It’s twelve noon and a cool draft is in the room. It’s nice being able to sit in front of my computer, listening to the sounds of life that are still about – the last train roaring back to wherever it came from, the occasional motorcycle and the buzz of the refrigerator. There I was, randomly surfing and wondering whether mr brown (no I’m not going to hyperlink him, that’s what google is for) is the only popular serious blogger we have in Singapore. I can think of many popular bloggers in Singapore, who blogs for a living but they’re entertainers and I find it hard to believe that they strike a deep chord in other people. Entertainment is entertainment ultimately and there may be substance to it, but that is rare.

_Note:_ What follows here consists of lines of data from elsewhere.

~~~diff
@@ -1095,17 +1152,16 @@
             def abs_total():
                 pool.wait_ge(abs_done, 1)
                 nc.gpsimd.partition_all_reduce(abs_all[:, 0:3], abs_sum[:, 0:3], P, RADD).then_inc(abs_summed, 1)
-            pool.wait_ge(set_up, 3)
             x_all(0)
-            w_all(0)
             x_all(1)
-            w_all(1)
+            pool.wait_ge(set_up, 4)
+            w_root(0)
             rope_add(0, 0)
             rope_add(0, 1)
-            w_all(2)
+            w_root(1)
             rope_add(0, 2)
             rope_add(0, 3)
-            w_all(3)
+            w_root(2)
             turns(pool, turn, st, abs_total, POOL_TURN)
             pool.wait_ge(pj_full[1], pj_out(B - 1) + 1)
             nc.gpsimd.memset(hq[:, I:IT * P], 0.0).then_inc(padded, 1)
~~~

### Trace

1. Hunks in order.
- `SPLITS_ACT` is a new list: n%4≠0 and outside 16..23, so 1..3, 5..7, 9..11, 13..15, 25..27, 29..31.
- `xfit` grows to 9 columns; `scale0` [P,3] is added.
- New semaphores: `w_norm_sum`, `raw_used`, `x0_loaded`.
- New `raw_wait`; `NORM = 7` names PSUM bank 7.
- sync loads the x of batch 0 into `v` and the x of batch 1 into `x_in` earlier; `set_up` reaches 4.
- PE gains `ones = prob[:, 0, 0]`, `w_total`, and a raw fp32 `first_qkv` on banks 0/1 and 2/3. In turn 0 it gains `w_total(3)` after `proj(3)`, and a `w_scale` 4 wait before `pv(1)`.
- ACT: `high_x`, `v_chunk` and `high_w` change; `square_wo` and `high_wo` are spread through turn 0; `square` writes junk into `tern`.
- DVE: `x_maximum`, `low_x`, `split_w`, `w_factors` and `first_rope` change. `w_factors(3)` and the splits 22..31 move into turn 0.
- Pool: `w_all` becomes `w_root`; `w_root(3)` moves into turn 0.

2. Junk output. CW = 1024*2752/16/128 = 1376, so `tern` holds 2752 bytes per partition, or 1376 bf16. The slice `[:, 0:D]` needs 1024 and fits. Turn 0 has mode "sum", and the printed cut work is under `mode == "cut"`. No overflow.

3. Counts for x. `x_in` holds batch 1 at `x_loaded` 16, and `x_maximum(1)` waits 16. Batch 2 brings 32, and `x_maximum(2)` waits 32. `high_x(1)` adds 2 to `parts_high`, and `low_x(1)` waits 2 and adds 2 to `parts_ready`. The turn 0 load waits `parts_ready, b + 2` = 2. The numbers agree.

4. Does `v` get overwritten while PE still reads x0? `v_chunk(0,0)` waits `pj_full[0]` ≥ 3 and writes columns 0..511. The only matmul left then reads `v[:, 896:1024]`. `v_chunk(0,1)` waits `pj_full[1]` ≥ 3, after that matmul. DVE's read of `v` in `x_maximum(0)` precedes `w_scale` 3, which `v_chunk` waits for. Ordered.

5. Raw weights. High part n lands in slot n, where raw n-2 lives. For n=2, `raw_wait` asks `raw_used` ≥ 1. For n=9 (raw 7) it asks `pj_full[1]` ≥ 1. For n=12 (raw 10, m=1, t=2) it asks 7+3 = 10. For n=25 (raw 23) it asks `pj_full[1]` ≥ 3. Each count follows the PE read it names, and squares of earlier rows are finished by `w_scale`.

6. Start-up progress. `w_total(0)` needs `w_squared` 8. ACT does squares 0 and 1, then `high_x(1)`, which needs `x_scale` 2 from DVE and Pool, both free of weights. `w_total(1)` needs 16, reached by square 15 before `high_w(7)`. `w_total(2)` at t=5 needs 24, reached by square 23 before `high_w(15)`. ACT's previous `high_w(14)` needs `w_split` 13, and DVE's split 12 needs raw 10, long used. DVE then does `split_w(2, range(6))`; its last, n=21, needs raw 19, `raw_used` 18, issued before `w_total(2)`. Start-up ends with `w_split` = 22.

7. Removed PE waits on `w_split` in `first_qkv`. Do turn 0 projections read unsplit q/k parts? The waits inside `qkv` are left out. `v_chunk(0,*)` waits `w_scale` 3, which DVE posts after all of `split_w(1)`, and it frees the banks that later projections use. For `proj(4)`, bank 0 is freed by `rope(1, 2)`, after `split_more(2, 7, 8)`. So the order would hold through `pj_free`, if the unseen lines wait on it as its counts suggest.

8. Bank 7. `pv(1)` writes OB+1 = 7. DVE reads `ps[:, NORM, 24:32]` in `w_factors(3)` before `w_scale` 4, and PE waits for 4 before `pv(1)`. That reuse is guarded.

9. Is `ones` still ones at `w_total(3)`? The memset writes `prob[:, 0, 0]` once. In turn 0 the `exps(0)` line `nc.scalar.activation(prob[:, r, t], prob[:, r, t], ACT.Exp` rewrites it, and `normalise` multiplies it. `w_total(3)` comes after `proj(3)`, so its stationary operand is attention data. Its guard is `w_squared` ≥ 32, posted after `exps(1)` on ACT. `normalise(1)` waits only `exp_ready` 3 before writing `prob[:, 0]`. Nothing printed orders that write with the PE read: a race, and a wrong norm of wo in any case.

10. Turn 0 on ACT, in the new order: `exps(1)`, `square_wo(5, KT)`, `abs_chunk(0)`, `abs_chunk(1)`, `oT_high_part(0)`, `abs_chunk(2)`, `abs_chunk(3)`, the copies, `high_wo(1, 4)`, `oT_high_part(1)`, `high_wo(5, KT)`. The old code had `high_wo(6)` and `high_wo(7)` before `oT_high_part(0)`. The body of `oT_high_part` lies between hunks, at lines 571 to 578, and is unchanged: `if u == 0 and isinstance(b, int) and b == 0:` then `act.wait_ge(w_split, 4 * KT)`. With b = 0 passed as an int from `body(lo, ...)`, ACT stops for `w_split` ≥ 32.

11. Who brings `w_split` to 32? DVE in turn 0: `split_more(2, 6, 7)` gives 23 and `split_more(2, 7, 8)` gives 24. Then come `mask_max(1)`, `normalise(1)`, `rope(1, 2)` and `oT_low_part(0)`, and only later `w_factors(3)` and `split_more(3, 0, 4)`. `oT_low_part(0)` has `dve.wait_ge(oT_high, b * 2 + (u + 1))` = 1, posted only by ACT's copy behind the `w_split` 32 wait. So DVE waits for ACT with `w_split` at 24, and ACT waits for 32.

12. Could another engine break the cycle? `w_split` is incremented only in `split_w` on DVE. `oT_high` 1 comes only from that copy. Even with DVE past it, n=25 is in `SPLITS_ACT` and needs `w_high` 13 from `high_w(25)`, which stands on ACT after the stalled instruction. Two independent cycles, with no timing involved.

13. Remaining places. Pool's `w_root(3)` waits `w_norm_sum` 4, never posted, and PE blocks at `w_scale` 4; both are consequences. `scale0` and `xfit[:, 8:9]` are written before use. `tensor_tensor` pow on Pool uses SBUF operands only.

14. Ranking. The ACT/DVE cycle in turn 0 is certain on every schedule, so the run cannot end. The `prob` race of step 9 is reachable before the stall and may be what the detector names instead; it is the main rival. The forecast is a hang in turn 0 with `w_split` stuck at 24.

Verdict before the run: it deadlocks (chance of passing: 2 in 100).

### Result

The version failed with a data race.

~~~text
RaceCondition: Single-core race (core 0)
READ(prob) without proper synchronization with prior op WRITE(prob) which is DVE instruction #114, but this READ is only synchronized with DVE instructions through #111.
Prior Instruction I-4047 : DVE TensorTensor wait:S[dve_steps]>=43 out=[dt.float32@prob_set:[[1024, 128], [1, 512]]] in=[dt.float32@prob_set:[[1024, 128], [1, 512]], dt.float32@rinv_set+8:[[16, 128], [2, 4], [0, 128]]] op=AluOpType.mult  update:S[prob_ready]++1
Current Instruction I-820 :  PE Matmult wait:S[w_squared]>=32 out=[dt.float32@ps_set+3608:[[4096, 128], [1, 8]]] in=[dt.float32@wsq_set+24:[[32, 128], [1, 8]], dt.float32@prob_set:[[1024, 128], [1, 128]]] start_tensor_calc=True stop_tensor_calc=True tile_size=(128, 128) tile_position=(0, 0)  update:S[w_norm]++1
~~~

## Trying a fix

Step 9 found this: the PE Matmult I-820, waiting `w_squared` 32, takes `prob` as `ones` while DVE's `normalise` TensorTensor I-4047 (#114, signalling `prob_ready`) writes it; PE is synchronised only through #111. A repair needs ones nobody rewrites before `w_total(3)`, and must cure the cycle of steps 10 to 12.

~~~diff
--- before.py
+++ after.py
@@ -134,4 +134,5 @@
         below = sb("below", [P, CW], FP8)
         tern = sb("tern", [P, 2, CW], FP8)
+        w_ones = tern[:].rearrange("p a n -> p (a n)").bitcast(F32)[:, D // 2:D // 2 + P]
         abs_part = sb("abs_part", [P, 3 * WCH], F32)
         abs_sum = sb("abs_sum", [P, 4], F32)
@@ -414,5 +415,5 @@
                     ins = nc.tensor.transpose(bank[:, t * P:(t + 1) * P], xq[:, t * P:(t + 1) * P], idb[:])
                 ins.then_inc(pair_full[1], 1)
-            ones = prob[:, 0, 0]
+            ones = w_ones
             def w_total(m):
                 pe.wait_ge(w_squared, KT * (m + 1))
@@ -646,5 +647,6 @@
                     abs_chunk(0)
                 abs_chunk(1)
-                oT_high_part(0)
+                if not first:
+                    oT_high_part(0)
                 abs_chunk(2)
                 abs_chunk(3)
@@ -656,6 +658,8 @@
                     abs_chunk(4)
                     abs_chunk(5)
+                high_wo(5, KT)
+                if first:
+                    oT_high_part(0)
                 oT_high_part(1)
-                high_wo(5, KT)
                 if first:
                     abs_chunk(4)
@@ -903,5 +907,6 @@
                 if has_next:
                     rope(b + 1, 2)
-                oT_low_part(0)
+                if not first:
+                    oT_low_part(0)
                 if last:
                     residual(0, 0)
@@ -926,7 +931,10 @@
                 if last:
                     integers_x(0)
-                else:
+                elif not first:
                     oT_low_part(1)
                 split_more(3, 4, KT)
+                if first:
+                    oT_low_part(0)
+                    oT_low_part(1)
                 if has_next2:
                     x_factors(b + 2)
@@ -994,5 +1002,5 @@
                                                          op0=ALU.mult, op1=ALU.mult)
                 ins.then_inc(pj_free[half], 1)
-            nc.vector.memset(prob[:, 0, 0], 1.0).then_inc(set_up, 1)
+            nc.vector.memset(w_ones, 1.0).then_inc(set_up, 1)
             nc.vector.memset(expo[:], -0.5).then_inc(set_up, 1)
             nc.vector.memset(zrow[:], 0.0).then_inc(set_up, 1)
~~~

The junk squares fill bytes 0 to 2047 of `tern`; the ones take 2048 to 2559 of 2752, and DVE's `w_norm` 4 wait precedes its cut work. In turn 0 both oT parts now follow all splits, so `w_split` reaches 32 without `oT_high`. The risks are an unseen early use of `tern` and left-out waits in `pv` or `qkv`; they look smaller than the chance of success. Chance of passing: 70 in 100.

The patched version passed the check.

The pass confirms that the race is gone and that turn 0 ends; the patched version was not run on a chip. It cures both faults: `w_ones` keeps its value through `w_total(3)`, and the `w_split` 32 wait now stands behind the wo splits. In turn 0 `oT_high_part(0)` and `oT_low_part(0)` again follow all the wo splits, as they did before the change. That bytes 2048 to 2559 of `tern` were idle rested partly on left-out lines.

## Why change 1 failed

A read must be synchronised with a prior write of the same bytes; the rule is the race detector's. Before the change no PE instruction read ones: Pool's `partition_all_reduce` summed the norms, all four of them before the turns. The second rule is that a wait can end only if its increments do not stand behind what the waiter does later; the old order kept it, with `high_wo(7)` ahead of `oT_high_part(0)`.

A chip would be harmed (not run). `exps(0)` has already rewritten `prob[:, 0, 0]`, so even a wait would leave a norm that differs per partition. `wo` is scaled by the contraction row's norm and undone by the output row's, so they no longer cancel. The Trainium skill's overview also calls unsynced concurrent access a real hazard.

Which makes me wonder why we haven’t got more serious bloggers to date? The region’s blogging scene seems quite active to me, including Malaysia and especially Korea where the approval or rather disapproval of the internet community is enough to make their artists commit suicide. Maybe Singaporeans are just lost in Facebook or Twitter and blogging actual paragraphs and detailing events and incidents is too much effort. But I find twittering slightly stupid. What is the point of me telling the world what I’m doing at 2.37pm in the afternoon? (1) who is interested in that sort of triviality? (2) A series of actions taken separately makes no sense in itself (3) I can think of better things to do with my time. But maybe I might be wrong and it’s like the haiku version of a poem, reduce it to 17 syllables and poetry will come out of it and blossom like a pretty flower in spring – simple and natural.

Hmm, somehow I doubt it.

Not that I mind Facebook. I think it’s a great tool to get hooked up to the rest of the 180 friends that I have and superpoke each other till kingdom come but sometimes, the idea of it eludes me. I’d rather spend time with a good friend or two then waste all that social energy on something that might or might not be able to reach another person. Surely we all have a limited amount of social energy, and once expended it will surely take time to be replenished. We are all disembodied commentators of uploaded photos with a profile picture. But hey, I think it’s convenient, fun and useful to amalgamate photos and commenting on them. It’s just that once the whole world started doing it I was a little perturbed. Once everyone gets on the bandwagon, it becomes the norm without question. And everytime when facebook tells me that I’d be granting access to the rest of my information once I clicked on an application, I would rather not have the application. Eventually, we all accepted it as the norm, regardless of whether they are your colleagues (or even your boss!). And so we surrender all our personal infomation, good thing I have not updated my records and details for the longest time.

On an altogether separate final note, I hope the economy will bounce back on its own two feet and I’ll stop feeling guilty for shopping.